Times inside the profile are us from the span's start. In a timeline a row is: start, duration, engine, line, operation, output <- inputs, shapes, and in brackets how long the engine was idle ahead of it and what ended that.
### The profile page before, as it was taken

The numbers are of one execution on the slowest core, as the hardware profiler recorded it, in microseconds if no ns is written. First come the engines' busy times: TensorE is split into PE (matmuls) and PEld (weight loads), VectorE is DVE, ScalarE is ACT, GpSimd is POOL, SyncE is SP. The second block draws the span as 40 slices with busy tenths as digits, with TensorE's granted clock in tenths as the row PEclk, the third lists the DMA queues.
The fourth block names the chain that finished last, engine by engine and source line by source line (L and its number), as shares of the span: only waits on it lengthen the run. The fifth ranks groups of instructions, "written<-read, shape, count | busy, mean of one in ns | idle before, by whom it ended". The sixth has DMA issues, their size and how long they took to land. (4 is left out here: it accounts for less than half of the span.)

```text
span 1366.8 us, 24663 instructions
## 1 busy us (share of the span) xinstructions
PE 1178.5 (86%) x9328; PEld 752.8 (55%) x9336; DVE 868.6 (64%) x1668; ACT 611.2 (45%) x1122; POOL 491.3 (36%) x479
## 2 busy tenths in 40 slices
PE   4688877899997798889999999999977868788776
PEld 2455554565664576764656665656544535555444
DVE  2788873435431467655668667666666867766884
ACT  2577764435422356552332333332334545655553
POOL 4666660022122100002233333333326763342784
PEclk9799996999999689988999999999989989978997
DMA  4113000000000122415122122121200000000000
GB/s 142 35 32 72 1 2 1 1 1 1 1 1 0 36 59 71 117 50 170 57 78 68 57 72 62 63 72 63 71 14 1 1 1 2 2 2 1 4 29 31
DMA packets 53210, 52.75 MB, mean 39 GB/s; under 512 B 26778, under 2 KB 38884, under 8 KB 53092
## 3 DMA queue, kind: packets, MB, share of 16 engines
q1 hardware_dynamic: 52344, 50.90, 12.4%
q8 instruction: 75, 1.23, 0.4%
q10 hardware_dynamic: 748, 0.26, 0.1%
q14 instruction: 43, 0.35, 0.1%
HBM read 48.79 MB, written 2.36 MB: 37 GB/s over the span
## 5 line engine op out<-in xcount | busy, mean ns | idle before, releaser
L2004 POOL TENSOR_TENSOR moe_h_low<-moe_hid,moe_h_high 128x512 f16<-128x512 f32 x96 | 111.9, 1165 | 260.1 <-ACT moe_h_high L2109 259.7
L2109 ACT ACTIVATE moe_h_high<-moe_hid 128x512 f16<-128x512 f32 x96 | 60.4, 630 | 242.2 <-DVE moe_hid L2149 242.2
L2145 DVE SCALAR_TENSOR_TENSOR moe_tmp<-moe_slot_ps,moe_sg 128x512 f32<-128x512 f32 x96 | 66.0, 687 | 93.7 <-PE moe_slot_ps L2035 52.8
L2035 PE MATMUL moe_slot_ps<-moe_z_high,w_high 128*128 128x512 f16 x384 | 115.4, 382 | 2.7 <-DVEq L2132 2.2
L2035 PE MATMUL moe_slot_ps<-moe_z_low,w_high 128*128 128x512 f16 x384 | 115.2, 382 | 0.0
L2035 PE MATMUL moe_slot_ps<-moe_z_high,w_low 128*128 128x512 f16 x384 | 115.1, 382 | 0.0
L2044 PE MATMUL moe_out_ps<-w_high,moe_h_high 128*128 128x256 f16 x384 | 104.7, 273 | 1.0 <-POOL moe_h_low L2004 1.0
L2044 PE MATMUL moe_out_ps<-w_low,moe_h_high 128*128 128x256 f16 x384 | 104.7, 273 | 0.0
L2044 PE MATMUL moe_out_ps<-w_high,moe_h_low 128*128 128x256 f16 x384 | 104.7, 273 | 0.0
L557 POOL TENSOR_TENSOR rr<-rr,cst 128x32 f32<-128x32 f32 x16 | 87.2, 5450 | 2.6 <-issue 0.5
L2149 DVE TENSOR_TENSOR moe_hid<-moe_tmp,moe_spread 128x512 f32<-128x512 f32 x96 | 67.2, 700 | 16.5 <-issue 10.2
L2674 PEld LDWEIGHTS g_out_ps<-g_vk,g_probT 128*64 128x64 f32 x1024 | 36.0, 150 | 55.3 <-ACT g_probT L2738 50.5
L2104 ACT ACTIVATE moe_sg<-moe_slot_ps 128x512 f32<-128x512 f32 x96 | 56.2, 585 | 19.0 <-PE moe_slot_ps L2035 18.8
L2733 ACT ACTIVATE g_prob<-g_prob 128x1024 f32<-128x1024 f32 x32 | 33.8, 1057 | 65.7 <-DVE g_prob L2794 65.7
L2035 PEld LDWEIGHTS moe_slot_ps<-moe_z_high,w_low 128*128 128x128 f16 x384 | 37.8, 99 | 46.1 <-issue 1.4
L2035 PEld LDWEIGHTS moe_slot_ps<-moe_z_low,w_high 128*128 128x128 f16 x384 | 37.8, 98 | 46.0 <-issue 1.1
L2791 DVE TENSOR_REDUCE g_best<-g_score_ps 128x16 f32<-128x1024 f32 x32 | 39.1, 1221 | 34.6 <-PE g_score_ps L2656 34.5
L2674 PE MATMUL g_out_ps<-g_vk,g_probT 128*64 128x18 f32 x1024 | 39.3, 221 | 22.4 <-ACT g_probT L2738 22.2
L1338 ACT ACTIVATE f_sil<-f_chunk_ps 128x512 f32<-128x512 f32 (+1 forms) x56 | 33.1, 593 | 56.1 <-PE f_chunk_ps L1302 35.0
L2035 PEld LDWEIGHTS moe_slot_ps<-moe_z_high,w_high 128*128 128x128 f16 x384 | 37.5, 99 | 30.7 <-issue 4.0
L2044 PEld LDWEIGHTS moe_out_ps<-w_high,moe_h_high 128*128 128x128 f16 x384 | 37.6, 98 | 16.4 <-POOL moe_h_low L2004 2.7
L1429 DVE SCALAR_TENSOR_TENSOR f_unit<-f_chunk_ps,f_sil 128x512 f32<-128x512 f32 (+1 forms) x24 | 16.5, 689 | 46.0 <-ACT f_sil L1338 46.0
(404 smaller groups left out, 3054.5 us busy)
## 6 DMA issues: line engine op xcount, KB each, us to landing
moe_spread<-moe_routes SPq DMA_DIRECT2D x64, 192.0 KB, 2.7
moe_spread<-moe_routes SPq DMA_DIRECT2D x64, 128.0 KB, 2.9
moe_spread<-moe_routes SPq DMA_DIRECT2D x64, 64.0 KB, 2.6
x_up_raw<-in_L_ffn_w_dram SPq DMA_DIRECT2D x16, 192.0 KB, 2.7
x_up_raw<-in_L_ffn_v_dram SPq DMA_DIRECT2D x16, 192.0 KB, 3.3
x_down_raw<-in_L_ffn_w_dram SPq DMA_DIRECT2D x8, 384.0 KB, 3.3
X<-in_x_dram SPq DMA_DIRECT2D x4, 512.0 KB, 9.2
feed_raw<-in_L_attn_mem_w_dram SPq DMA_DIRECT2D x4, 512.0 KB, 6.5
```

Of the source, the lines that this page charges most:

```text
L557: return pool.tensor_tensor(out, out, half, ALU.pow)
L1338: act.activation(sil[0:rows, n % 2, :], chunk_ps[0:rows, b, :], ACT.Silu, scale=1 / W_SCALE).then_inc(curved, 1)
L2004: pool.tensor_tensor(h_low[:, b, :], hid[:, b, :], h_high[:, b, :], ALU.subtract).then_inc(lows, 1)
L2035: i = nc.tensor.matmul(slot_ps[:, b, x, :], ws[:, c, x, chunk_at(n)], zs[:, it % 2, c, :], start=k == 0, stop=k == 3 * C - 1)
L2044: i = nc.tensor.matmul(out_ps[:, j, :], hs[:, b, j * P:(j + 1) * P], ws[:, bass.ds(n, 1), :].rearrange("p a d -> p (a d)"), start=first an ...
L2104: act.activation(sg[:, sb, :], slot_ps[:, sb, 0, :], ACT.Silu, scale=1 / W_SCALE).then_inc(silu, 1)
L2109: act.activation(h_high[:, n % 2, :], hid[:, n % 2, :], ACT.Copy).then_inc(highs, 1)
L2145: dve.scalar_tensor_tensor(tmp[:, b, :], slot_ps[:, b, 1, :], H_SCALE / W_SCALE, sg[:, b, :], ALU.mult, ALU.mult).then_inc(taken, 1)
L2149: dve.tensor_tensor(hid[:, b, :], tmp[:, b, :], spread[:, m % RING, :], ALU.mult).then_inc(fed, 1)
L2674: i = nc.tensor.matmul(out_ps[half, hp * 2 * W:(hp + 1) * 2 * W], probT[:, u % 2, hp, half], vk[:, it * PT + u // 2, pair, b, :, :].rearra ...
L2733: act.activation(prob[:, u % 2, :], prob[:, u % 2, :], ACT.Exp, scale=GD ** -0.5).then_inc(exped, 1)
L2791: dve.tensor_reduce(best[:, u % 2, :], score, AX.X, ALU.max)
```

━━━━━━━━

Exercise objective: What lines in the data hold the word "that"? Return them.

Written response:
Times inside the profile are us from the span's start. In a timeline a row is: start, duration, engine, line, operation, output <- inputs, shapes, and in brackets how long the engine was idle ahead of it and what ended that.
The fourth block names the chain that finished last, engine by engine and source line by source line (L and its number), as shares of the span: only waits on it lengthen the run. The fifth ranks groups of instructions, "written<-read, shape, count | busy, mean of one in ns | idle before, by whom it ended". The sixth has DMA issues, their size and how long they took to land. (4 is left out here: it accounts for less than half of the span.)
Of the source, the lines that this page charges most:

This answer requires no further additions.